Big Data and Data Analytics applied to the Monitoring of Water Distribution Networks
Correu electrònic de l'autormireya.mubgmail.com
Tutor / director / avaluadorPuig Cayuela, Vicenç
Tipus de documentProjecte Final de Màster Oficial
Condicions d'accésAccés obert
The project associated with this master thesis was performed in collaboration with Water Technological Centre CETAQUA1, located in Cornellà de Llobregat. The aim of this thesis is to implement the use of data analytics and machine learning models for demand monitoring in water networks using data collected from Automatic Meter Reading (AMR). With this, the scope of the project intends to analyze the influence of external variables on the consumption pattern. Starting from the knowledge of the state of the art in the existing Big Data techniques and tools, the most adequate for water distribution networks monitoring will be chosen. Three different datasets were processed for the purpose of the study, two of these corresponding to the city of Tarragona, and the remainder to the city of Torremolinos; databases including the variables linked to the consumer account associated to the meters were also used. All of the datasets and databases were provided by the company. The study consisted of two stages, in the first one the datasets were split by season and analyzed separately to evaluate the features presented in each one. To evaluate the representative behavior for each city, the clustering labels were analyzed to find the groups of sensors who share the same pattern in behavior. In the second stage three different models were applied to the data to find the relation between the demand patterns and the meter account variables.
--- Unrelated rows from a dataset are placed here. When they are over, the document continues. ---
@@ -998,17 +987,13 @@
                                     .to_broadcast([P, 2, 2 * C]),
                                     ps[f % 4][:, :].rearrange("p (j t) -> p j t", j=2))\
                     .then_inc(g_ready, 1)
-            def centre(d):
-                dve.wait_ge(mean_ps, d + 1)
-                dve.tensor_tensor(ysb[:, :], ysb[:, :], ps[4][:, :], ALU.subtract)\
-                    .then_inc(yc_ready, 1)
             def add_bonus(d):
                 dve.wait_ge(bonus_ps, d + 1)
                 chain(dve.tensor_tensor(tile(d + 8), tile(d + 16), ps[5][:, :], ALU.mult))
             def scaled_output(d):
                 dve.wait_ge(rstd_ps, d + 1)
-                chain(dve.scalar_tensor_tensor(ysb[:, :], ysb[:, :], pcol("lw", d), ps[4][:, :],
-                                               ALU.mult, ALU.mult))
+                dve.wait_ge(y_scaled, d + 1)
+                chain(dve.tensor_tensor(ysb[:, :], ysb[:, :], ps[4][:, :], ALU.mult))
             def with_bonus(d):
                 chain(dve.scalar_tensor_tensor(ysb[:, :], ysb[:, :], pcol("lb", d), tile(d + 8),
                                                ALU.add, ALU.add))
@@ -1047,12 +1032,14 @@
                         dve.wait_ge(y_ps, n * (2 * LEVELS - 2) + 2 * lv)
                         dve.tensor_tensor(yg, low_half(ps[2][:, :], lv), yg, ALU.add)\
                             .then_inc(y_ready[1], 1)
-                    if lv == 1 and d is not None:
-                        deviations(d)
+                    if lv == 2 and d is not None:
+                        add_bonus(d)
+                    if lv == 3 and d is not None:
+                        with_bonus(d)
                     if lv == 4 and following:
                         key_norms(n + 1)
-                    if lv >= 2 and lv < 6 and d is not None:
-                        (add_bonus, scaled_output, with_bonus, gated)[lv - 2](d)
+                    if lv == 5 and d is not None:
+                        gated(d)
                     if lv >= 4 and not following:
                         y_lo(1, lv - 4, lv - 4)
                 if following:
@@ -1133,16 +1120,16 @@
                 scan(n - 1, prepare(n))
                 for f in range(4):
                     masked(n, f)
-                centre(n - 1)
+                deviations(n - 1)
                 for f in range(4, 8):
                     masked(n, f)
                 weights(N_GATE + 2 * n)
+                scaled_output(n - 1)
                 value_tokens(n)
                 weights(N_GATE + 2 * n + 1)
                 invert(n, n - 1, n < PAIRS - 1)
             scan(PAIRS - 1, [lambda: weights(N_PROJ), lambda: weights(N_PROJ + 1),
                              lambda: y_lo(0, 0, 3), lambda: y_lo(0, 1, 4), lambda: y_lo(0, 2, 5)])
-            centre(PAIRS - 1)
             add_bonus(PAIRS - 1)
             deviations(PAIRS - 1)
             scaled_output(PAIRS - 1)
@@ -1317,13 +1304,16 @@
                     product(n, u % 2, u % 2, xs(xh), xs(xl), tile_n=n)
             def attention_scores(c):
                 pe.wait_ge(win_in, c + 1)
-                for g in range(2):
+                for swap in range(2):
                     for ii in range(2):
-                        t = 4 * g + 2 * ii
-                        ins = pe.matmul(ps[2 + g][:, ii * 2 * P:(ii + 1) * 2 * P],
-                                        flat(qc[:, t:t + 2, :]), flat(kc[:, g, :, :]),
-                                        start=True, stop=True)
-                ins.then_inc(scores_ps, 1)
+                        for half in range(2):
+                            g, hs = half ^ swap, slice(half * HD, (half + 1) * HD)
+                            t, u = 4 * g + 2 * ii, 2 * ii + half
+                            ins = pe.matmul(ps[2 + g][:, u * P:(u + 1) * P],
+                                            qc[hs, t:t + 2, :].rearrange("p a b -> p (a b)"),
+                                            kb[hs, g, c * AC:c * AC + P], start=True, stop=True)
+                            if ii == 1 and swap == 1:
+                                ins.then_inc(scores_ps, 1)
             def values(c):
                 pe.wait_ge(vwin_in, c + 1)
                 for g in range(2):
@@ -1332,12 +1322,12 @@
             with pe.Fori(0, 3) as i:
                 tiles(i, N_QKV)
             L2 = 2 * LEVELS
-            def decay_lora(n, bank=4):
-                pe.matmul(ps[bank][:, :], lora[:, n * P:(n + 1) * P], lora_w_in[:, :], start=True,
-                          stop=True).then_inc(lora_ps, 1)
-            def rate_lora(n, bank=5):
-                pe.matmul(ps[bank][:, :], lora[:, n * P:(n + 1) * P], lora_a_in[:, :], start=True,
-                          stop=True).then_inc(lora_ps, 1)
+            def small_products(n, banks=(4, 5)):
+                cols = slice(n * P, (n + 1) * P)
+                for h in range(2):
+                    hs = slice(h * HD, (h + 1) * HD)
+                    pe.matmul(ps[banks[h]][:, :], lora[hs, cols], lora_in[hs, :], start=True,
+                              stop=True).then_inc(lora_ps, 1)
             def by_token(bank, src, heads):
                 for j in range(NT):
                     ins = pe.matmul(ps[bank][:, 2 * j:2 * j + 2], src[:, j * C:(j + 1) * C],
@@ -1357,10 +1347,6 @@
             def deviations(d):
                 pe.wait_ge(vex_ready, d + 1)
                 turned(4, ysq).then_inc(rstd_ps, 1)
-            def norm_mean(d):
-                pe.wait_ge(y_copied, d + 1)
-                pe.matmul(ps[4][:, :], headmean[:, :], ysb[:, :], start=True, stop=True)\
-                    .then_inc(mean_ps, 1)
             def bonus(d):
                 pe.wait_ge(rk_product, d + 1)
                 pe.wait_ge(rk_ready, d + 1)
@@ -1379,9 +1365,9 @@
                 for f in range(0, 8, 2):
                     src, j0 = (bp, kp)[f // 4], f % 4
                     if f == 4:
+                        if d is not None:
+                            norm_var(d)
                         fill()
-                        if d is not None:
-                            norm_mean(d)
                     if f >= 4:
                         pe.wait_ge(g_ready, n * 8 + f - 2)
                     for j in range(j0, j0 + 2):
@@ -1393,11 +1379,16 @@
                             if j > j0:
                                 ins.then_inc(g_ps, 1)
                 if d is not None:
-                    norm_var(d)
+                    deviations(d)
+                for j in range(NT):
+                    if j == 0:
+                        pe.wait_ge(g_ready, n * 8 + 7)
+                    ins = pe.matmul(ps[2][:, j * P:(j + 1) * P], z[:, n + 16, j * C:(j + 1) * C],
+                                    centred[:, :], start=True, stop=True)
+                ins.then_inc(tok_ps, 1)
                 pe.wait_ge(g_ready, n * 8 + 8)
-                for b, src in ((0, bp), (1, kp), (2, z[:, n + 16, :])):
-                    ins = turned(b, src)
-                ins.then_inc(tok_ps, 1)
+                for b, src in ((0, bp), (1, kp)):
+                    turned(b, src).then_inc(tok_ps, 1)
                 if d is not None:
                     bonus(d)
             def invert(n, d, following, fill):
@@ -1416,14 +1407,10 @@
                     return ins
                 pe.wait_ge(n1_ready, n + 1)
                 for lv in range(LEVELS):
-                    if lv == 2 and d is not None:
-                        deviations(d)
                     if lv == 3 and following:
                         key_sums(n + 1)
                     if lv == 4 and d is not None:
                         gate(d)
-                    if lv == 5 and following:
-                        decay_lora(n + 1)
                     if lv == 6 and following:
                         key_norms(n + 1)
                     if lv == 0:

The results reveal a symbolic number of groups of sensors that follow the same behavior in the seasonal analysis; outlier activity associated to high consumer and non-domestic use was also detected. The results obtained in the second stage suggest a forced input-output relation among the meter account variables and the clustered patterns; these results improve when combining these variables with features associated with the demand pattern. Some of the drawbacks during the execution of the project were the untrustworthiness of some predictors, as well as the loss of information due to outlier extraction or missing data.